AI-generated software code is another interesting thing for me. The biggest advancement in this space is of course Github's Copilot which can generate working code from a natural language description. It has the same controversial problem with the source material as it was trained on largely open source code which may have usage restrictions. While currently, Github Copilot is limited to writing functions in a single file (I only tried the Beta, maybe this has changed?) I can imagine future AI-assisted coding tools to allow generation of more complex boilerplate code for entire projects like a React frontend or a Django/rails backend with a natural language request perhaps somewhat similar to the one made in this joke meme:
Of course it's not going to be that simple.

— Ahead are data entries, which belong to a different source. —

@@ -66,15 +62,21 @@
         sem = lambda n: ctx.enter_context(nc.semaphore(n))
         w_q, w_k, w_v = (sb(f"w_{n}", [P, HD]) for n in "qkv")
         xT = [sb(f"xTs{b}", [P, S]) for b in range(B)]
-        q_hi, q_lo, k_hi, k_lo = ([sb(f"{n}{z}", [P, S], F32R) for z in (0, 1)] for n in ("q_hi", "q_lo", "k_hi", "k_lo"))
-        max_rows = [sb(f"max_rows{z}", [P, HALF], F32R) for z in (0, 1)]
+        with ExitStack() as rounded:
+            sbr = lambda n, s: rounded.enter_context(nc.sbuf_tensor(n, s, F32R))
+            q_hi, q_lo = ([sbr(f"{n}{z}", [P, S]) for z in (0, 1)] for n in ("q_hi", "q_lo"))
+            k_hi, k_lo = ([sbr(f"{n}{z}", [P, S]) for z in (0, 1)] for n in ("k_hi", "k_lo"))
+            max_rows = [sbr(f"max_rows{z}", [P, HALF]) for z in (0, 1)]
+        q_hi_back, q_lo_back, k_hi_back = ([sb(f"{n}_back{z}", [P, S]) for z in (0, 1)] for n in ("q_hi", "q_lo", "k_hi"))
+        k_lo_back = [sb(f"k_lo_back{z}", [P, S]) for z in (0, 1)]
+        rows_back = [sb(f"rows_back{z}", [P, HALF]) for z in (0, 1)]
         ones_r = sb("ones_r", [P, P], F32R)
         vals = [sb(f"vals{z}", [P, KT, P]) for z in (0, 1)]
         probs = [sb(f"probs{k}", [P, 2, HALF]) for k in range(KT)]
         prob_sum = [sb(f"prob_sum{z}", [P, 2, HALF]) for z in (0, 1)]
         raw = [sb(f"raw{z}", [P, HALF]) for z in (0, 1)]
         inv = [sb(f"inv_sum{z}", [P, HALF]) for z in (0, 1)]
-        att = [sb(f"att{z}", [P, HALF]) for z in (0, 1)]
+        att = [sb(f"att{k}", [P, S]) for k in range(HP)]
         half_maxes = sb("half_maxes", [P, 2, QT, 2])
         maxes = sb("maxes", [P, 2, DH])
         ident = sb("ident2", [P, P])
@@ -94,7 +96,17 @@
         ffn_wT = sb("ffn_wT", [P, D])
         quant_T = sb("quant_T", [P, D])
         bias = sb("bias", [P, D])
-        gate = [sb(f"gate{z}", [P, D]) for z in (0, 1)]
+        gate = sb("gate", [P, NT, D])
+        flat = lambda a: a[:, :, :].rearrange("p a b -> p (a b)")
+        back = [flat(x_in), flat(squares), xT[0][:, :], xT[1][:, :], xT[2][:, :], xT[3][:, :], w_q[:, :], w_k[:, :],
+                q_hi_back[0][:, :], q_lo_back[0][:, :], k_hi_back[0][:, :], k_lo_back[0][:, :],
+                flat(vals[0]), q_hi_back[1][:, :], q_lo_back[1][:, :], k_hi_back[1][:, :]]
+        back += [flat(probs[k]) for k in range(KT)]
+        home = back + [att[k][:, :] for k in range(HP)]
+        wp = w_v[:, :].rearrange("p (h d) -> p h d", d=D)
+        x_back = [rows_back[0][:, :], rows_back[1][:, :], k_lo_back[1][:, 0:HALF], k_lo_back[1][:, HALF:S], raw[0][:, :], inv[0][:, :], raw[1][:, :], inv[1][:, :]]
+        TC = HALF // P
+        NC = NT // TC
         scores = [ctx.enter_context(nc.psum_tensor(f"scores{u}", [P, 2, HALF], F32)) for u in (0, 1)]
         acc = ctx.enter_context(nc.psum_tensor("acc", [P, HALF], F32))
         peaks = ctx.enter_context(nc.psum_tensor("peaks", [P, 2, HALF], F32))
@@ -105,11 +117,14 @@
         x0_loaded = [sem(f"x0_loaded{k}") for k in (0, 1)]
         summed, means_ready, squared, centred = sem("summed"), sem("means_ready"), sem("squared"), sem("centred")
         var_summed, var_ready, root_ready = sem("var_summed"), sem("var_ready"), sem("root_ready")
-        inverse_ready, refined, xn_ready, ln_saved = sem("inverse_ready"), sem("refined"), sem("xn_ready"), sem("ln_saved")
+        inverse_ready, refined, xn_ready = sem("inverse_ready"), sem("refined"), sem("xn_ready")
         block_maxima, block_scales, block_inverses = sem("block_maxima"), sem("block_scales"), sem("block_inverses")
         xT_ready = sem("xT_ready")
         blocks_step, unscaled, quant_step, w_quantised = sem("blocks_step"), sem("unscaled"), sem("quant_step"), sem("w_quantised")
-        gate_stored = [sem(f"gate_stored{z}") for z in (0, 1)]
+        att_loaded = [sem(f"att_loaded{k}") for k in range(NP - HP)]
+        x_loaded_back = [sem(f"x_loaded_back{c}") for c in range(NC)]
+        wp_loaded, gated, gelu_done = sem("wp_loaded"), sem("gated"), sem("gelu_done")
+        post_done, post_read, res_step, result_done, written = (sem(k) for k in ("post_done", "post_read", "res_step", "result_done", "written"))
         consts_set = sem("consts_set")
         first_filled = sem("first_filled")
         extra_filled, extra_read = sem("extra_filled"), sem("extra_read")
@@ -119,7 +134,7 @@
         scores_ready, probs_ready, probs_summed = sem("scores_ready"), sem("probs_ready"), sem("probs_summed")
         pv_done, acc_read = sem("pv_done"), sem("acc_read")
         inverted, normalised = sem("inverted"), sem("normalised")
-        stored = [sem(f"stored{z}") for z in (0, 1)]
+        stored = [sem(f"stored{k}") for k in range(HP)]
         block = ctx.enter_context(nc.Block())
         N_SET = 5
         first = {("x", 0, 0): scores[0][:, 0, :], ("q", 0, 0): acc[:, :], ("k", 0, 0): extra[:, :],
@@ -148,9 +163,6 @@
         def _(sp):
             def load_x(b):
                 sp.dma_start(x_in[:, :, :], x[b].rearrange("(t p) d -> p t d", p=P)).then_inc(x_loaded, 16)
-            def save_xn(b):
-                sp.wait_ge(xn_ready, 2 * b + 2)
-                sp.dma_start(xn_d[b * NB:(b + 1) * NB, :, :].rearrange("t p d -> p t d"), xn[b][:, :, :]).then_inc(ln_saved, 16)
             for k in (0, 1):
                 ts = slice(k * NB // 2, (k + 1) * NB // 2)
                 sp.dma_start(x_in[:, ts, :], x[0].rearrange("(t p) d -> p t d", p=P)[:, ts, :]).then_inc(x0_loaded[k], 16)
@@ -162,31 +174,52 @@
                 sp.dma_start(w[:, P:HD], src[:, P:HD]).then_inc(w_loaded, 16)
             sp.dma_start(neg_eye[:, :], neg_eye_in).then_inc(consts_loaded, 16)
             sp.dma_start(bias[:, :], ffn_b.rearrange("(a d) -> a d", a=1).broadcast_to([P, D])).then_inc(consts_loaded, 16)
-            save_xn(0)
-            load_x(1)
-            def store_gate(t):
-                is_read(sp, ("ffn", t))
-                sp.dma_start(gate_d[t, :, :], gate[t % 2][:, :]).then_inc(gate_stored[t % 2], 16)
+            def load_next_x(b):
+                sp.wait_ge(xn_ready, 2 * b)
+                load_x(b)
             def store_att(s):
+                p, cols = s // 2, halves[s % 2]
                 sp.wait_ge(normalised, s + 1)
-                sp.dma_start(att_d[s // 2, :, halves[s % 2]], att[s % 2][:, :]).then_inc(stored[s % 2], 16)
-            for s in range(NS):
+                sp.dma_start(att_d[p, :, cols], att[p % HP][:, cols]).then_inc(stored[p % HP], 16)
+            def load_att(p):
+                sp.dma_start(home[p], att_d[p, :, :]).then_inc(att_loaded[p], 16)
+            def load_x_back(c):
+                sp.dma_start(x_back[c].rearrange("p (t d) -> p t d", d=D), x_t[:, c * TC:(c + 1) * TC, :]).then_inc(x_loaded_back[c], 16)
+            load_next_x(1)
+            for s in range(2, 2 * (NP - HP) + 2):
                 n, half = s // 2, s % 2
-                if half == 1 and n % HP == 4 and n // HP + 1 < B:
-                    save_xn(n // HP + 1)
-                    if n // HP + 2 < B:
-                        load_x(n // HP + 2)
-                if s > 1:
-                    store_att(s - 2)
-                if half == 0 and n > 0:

The same caveats about specificity apply, perhaps even more so compared to images. There is a lot to be specified in a software project, most likely you would need to define screens using descriptions like:
- "a CRUD maintenance screen with the following fields: aaaa, bbbb (use an autocomplete dropdown from [some url]), cccc (numeric). Use standard button set."
- "add a standard checkout screen with the following options: ..."
- "an image gallery in a carousel loading the images from [source url] with the schema [this url]; clicking each image should zoom in and provide the following details: (...)"
It's not unlike writing a technical spec! So it would definitely still be technical work just with a more natural language and not some kind of "no code" solution. The prompt engineering in this case could act as an additional layer of abstraction over the generated code. The same way we have a compiler as a tool to translate our programming languages into lower level languages, the AI code-generation tools would help translate our natural language prompts into code. Most likely the generated code would be boilerplate/template code that would most still need to review and tweaks by an experienced (human) developer, although perhaps as the tools mature the generated code gets better and better and the human developer can get to focus more on higher-value tasks like performance optimization or developing algorithms for new processes that the AI doesn't know yet.
This is all just a fantasy right now of course, but something that might be possible down the line. It will be interesting to see whether our industry adapts to wide usage of this kind of tool or whether the old ways still prevail.
The whole "content generation using AI" trend started with text generation using tools like GPT-3. Currently the biggest strides are being made in static image generation, but one can imagine in the future it could be extended to other sort of media - videos, animation, music, and software as mentioned above etc. You can even mix tools to do something like gamedev prototyping maybe?
If we don't get some kind of resolution on the ethical and copyright issues before then, we certainly will by the time the RIAA or MPAA get into it!
AI/machine learning may very well turn out to be one of the more crucial advancements of the next few years, certainly more interesting and a larger possible impact than the whole blockchain thing. It will be interesting to see how it all shakes out and whether we can overcome all the raised concerns.
As for me, I've just about run out of free Midjourney credits. I might take the time to try to install Stable Diffusion later on (not sure if my PC can handle it) and try it out as well.